Otra cosa es el que generaciones enteras de narradores adopten desde lejos —tiempo y espacio— un credo artístico
que la misma Francia, su inventora, se apresuró en seguida a abandonar por agotado a los suburbios de la literatura. Entonces ya no hay creación, sino fórmula; los diversos temperamentos ya no enriquecen y amplían a la escuela literaria, sino que la escuela empobrece y limita —cuando no deforma cruelmente— a los talentos individuales. He aquí por qué estas observaciones hechas de paso a un importante grupo de escritores chilenos no deben sonar a reproche, ni a regateo de méritos; yo las hago como una cordial invitación a considerar la necesidad de que cada escritor busque modos de expresión que le queden como la piel al cuerpo, no como la levita uniforme del difunto naturalismo.
A decir verdad, no faltan en Chile excepciones: así las prosas poemáticas del delicado Pedro Prado, o los cuentos exóticos, un poco de imaginación desatada, de Salvador Reyes. Cuentos poéticos o de aventuras marinas en que se hace valer líricamente una disposición de ánimo o en que la imaginación acogotada por la novela documental se escapa y se pone a volar con los giros más acrobáticos que puede. Los de los cuentos de Salvador Reyes hablan por sí: El ultimo pirata, El matador de tiburones, Tripulantes de la noche. De Prado es La Reina de Rapa-Nui. Prado, con su sentimiento y suave lirismo, con sus sugerencias y evocaciones poéticas; Reyes con el juego libre de la fantasía, tienen todavía no sé qué acatamiento al naturalismo ambiente, siquiera sea con ese -ismo al revés que consiste en contradecirlo intencionalmente, como ocurre en las reacciones polémicas que siguen al triunfo de las fórmulas literarias.
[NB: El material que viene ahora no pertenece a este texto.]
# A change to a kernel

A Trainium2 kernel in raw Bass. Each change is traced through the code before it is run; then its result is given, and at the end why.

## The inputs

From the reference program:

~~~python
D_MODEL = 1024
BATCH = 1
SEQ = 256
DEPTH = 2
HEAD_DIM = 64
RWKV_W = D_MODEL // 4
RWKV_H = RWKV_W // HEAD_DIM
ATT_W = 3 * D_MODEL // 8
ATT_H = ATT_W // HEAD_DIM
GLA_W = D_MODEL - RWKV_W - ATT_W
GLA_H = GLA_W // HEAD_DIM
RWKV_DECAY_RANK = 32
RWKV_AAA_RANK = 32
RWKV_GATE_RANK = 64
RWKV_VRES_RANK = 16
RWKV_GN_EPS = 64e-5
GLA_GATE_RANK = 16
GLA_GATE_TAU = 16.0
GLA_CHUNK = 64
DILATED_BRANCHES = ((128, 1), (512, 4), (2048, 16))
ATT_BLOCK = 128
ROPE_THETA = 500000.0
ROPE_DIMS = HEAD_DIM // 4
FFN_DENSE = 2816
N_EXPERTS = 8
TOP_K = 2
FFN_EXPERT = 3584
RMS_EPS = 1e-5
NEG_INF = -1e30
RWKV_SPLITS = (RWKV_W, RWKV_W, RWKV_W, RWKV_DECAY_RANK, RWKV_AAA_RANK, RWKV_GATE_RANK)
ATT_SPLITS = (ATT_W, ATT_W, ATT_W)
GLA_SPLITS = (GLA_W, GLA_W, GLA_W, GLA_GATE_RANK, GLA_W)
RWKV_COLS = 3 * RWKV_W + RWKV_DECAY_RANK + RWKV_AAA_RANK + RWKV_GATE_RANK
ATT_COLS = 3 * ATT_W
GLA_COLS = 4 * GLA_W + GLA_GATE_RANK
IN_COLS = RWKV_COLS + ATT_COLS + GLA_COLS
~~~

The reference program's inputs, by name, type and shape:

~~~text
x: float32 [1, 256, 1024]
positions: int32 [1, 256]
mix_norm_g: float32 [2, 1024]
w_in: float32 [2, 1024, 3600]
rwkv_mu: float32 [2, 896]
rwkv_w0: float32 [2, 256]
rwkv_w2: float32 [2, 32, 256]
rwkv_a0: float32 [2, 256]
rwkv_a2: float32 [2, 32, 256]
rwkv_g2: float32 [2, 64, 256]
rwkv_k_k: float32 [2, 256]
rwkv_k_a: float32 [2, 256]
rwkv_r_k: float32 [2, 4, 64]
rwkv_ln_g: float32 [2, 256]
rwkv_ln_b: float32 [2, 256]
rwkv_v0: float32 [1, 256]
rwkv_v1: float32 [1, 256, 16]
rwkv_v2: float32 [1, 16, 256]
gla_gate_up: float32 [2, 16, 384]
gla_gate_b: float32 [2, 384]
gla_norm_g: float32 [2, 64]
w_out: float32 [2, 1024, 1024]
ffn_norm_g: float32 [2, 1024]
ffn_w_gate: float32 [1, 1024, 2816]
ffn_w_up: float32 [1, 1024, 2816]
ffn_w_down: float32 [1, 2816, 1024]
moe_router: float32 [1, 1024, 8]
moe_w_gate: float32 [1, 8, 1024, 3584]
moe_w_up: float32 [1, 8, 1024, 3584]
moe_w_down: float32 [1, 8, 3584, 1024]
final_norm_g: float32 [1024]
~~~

Pero el arte narrativo de María Luisa Bombal no tiene el menor residuo de naturalismo. En suma, no hay en el ambiente literario de que procede la autora ningún indicio de determinación para su arte en lo que éste tiene de esencial. Grave contrariedad, absurdo y contraley para la crítica positivista, hermana siamesa de la literatura naturalista.
ARTE DE PRESENTACION.
Todo lo que pasa en esta novela pasa dentro de la cabeza y del corazón de una mujer que sueña y ensueña. Durante años aguarda con ansia secreta la inminencia del amante; después que en una noche de niebla y de misterio llega a ella, por fin, el esperado desconocido, se va dejando feliz envejecer, rumiando aquella dicha y aguardando su vuelta segura. Sólo una tarde de niebla, al cabo de muchos años, cree verlo pasar en el fondo de un coche cerrado: un instante se asoma él a los cristales y le sonríe. Ella iba a llamarle, desde las aguas del estanque; pero no sabía su nombre. Desde el reencuentro, vive "agobiada por la felicidad", y no son nada algunos asomos de recelo de que eso de su amor no sea cosa real. Los años se van corriendo. Cuando vuelve otra vez a la ciudad, una tarde busca la misma plazoleta, la misma calleja empinada, la misma casa, el mismo de aquella vez. Sólo ahora., ya sin juventud, se convence con terror y la convencen de que todo había sido un sueño. Se siente totalmente desdichada. Y tras un intento frustrado de suicidio, se resigna a continuar una vida sin sentido.
Así comienza la novela:
El vendaval de la noche anterior había removido las tejas de la vieja casa de campo. Cuando llegamos, la lluvia goteaba en todos los cuartos.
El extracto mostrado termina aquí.